Exogenous erythropoietin, recombinant human erythropoietin (rhEPO) is produced by recombinant DNA technology in cell culture and are collectively called erythropoiesis-stimulating agents (ESA): two examples are epoetin alfa and epoetin beta. ESAs are used in the treatment of anemia in chronic kidney disease, anemia in myelodysplasia, and in anemia from cancer chemotherapy. Risks of therapy include death, myocardial infarction, stroke, venous thromboembolism, and tumor recurrence. Risk increases when EPO treatment raises hemoglobin levels over 11-12 g/dl: this is to be avoided.
rhEPO has been used illicitly as a performance-enhancing drug. It can often be detected in blood, due to slight differences from the endogenous protein; for example, in features of posttranslational modification.

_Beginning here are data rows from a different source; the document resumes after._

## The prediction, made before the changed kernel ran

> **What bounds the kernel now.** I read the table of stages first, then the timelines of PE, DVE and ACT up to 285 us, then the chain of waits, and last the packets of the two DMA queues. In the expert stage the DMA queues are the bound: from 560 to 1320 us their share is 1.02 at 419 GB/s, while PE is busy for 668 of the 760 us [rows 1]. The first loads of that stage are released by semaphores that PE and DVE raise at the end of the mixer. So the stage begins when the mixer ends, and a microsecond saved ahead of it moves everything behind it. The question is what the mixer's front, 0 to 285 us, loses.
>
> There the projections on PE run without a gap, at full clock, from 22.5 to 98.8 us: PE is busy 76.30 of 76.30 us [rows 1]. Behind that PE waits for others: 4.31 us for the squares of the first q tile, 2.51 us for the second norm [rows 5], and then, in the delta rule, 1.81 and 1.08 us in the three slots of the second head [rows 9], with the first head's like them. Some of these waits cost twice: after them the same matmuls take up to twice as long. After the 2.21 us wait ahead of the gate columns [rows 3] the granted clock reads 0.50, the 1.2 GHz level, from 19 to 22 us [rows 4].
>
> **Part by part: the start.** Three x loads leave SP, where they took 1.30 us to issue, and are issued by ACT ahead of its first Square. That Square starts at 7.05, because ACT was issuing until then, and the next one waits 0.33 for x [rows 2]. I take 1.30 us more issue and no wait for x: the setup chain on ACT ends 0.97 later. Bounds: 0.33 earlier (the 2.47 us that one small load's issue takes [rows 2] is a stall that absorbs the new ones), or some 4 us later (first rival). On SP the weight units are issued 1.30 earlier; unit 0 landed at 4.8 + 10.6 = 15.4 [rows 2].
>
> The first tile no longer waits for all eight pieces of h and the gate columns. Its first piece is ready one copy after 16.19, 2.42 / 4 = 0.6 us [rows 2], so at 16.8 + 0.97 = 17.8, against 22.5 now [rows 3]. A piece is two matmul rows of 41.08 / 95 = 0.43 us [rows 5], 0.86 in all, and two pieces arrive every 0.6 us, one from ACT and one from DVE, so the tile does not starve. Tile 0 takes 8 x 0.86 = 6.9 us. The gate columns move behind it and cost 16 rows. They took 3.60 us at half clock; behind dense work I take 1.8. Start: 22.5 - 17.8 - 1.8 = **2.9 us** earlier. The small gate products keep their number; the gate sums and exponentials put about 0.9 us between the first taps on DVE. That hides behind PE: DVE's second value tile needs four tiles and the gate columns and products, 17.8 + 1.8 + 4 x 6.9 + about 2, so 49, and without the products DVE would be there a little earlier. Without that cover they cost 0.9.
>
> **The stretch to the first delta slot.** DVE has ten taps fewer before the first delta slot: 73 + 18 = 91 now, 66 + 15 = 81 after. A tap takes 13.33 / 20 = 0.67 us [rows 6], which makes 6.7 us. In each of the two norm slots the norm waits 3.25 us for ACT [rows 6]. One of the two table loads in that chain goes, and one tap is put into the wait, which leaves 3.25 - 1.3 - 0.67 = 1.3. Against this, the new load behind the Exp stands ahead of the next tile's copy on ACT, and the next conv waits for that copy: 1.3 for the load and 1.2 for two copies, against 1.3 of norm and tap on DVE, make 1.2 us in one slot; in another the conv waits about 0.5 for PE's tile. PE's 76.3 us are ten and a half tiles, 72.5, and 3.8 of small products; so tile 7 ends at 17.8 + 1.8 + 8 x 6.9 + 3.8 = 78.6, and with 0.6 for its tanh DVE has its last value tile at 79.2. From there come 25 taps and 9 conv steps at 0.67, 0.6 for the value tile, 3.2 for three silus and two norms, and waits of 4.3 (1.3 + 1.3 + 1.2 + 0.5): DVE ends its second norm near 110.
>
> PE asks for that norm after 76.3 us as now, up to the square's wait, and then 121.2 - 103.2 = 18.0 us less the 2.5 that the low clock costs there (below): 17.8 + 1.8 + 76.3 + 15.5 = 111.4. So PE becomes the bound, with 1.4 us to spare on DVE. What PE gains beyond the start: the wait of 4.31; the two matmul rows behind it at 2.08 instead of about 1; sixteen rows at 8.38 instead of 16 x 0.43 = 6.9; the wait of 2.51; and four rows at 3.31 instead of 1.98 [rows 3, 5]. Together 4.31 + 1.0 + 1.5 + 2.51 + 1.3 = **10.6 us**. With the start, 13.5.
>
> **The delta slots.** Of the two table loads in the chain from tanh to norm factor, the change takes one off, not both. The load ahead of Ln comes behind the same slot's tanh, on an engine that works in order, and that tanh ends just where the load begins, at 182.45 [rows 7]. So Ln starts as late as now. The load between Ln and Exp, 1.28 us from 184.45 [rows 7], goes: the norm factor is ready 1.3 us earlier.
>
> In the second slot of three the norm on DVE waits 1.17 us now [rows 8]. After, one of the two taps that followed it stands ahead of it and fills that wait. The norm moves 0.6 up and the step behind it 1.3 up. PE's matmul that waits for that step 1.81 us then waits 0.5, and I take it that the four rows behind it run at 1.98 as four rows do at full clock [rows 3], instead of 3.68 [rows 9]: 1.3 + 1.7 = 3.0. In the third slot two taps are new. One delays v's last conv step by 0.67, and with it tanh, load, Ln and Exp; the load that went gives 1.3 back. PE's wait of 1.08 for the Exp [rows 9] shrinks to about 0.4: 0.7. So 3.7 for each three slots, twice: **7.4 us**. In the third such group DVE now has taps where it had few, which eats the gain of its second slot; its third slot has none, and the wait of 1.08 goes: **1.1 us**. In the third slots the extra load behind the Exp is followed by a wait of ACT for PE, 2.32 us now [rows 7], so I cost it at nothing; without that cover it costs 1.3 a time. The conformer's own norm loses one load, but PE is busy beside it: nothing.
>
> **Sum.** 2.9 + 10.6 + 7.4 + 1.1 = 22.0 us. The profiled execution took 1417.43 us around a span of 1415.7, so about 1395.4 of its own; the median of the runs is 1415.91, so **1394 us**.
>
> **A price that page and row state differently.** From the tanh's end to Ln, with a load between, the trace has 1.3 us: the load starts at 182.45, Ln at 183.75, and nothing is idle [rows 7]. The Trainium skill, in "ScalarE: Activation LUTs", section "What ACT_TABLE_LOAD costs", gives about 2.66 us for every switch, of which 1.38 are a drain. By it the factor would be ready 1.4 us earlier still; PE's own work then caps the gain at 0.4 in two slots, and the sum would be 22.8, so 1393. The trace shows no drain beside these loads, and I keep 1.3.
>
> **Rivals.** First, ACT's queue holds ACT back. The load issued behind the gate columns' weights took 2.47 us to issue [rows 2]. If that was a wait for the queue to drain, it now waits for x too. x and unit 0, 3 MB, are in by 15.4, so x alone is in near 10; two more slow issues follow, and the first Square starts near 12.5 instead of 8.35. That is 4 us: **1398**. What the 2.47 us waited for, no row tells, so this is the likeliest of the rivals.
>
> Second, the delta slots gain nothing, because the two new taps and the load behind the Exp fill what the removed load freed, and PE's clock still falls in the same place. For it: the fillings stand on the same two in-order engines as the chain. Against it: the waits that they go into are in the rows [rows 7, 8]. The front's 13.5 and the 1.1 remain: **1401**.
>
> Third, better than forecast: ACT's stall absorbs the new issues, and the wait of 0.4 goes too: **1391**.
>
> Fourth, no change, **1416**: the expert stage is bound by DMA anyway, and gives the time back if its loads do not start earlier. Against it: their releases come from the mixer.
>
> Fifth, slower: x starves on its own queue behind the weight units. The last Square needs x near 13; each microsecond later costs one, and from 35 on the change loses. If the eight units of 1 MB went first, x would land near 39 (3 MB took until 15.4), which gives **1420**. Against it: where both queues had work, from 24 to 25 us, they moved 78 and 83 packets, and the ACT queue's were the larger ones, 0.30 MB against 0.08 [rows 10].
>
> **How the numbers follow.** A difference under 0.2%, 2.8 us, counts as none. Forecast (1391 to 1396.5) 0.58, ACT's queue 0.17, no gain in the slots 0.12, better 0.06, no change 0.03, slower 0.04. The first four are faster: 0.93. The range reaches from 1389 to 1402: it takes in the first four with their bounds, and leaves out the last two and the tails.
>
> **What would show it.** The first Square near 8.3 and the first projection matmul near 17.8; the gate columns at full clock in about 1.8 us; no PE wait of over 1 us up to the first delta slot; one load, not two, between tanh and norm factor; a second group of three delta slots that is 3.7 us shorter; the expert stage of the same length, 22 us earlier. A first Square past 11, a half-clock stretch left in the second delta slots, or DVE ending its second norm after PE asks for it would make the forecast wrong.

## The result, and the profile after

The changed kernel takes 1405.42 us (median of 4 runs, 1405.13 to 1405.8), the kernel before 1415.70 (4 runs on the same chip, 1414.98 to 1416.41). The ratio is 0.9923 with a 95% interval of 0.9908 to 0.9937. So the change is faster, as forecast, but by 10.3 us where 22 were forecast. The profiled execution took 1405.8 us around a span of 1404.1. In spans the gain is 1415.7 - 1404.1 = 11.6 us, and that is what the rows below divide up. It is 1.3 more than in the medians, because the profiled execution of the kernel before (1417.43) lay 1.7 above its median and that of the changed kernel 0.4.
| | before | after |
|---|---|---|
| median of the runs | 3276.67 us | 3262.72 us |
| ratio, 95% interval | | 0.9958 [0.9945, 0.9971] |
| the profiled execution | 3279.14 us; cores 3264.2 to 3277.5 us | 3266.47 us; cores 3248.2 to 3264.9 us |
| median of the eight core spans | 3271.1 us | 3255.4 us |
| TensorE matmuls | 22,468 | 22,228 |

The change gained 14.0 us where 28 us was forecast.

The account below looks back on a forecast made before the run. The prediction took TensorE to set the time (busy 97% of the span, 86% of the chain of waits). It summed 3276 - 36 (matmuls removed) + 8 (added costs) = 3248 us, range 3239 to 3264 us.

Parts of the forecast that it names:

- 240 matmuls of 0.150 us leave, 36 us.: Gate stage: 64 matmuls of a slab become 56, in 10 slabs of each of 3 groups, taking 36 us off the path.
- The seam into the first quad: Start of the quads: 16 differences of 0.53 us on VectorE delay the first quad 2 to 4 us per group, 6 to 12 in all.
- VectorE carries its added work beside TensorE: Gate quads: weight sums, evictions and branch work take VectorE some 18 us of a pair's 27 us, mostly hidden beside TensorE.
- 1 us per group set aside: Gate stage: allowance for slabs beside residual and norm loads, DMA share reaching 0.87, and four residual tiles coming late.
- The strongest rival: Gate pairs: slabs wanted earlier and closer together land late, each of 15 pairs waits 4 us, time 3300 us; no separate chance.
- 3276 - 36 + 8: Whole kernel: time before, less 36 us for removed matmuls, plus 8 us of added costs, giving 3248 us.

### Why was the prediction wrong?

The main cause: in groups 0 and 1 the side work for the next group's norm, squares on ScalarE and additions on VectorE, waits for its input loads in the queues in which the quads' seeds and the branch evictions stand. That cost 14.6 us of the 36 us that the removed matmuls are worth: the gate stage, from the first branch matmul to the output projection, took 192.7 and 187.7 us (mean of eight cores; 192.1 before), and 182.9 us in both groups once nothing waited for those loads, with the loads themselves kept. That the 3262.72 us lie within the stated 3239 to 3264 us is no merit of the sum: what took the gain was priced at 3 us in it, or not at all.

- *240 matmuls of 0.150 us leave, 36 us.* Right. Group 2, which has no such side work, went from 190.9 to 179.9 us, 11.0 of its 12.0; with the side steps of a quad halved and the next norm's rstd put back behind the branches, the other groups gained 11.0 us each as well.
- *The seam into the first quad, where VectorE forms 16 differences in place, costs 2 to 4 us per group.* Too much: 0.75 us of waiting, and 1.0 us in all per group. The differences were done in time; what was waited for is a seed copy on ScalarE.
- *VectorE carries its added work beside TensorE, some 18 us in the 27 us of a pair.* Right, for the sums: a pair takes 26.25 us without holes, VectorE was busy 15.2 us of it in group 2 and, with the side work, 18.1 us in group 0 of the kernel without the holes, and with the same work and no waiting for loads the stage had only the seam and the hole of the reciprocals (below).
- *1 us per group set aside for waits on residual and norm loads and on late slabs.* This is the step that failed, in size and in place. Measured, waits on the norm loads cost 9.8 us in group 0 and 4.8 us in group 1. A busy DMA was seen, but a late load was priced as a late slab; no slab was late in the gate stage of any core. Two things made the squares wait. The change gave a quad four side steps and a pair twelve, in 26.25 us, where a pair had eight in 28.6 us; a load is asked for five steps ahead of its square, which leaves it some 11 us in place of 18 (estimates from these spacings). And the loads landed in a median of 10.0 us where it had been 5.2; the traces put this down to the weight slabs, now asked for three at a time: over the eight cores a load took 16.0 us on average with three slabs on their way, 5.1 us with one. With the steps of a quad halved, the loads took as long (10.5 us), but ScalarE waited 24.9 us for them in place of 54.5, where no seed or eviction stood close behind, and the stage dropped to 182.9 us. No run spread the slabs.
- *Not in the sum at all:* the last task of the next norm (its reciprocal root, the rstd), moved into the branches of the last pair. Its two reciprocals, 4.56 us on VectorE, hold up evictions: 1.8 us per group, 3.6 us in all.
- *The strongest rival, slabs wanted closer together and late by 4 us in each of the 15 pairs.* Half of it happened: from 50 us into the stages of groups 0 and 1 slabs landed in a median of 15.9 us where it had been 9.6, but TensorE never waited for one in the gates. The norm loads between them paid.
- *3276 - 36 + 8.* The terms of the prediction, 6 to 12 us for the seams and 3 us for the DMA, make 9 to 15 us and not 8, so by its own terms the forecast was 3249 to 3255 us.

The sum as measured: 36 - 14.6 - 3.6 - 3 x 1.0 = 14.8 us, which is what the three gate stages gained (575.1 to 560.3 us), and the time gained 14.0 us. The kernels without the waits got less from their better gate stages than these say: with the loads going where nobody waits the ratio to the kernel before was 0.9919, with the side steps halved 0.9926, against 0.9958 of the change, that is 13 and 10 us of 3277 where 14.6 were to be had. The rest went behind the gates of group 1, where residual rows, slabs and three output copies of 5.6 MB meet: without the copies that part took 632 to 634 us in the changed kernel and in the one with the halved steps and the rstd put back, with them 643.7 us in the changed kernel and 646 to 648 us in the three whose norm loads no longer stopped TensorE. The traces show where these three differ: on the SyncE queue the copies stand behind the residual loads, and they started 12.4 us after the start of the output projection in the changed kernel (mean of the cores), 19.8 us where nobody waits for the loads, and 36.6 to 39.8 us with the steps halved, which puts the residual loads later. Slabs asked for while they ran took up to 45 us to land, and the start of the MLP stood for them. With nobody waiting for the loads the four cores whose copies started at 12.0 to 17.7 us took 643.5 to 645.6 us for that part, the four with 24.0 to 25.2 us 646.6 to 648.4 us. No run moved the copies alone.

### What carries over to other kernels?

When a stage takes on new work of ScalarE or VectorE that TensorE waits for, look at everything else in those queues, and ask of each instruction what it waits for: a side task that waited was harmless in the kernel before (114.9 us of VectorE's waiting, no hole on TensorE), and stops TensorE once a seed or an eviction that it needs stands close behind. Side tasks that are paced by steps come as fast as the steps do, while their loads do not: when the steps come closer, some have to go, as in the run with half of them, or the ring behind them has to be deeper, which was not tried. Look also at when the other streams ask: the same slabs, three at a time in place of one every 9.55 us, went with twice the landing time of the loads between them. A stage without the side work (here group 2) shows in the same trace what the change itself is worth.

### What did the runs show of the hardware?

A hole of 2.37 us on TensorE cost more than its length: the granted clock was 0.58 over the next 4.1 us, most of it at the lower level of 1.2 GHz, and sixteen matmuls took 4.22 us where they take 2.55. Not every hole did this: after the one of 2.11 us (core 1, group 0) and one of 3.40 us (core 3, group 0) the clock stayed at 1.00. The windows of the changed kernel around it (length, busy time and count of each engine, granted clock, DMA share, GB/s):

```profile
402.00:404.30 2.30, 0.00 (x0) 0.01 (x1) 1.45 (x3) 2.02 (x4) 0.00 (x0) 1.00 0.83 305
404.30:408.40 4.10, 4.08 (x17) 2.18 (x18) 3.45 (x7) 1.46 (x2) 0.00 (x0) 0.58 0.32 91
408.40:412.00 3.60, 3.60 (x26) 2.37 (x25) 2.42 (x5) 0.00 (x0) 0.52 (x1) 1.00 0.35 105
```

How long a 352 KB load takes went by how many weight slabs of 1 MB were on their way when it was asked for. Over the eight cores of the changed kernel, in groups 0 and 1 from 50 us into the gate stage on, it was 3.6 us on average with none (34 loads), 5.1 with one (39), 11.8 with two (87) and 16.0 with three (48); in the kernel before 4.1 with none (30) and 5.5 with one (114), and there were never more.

EPO is highly glycosylated (40% of total molecular weight), with half-life in blood around five hours. EPO’s half-life may vary between endogenous and various recombinant versions. Additional glycosylation or other alterations of EPO via recombinant technology have led to the increase of EPO’s stability in blood (thus requiring less frequent injections).
Red blood cell production
Erythropoietin is an essential hormone for red blood cell production. Without it, definitive erythropoiesis does not take place. Under hypoxic conditions, the kidney will produce and secrete erythropoietin to increase the production of red blood cells by targeting CFU-E, proerythroblast and basophilic erythroblast subsets in the differentiation. Erythropoietin has its primary effect on red blood cell progenitors and precursors (which are found in the bone marrow in humans) by promoting their survival through protecting these cells from apoptosis, or cell death.

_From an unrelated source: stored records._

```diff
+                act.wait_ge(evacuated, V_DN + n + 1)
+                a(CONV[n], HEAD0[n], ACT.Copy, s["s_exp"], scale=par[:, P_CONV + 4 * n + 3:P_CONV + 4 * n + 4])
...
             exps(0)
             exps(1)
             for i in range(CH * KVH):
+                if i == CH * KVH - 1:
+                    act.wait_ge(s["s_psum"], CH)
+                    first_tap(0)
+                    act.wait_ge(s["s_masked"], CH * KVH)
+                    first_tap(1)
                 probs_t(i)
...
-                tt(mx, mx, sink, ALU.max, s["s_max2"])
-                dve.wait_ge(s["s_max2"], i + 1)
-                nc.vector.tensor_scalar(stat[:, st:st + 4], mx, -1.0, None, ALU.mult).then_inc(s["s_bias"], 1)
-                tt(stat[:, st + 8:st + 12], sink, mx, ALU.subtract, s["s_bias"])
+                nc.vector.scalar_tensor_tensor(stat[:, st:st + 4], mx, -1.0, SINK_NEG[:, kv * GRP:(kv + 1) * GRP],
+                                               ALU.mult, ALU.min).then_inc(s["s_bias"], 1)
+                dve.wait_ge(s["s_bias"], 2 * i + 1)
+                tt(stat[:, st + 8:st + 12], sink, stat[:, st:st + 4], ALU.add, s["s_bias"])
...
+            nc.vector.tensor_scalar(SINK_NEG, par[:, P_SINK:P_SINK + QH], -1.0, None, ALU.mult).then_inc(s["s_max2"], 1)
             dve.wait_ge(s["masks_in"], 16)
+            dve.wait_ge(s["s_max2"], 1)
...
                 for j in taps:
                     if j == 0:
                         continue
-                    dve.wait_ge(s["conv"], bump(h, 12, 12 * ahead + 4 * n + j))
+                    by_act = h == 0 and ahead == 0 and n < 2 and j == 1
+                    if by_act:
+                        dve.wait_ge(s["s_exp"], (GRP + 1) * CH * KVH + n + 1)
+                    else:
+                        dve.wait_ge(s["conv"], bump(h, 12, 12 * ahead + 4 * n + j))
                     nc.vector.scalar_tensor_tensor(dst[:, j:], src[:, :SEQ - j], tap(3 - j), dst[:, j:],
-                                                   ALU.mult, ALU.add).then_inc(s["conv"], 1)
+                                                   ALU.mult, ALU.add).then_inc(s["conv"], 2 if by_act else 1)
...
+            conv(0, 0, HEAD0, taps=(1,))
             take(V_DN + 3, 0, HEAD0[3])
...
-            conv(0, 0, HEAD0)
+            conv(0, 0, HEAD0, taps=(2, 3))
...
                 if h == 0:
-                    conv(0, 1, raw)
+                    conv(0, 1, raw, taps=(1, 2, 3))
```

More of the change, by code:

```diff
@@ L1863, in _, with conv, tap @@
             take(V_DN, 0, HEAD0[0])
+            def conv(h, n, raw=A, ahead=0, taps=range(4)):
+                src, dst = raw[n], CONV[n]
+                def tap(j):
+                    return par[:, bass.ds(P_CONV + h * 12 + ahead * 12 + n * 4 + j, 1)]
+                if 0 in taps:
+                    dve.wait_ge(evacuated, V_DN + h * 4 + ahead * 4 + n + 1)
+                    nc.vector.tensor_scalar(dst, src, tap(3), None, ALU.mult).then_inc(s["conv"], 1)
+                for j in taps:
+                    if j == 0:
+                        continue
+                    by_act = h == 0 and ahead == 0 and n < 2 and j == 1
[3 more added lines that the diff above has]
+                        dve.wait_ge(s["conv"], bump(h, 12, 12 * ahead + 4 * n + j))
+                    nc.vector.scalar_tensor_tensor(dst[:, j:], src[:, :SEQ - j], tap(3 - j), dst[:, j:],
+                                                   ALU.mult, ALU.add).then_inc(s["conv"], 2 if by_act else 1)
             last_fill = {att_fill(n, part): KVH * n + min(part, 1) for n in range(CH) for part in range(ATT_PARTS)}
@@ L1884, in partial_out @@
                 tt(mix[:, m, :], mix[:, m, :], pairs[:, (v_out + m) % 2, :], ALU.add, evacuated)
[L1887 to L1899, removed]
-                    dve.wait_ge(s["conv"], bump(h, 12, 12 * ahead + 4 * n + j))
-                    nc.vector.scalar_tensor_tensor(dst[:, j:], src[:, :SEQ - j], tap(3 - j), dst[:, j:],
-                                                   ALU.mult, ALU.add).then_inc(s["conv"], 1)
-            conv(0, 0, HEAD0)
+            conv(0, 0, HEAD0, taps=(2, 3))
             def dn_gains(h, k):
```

Erythropoietin is the primary erythropoietic factor that cooperates with various other growth factors (e.g., IL-3, IL-6, glucocorticoids, and SCF) involved in the development of erythroid lineage from multipotent progenitors. The burst-forming unit-erythroid (BFU-E) cells start erythropoietin receptor expression and are sensitive to erythropoietin. Subsequent stage, the colony-forming unit-erythroid (CFU-E), expresses maximal erythropoietin receptor density and is completely dependent on erythropoietin for further differentiation. Precursors of red cells, the proerythroblasts and basophilic erythroblasts also express erythropoietin receptor and are therefore affected by it.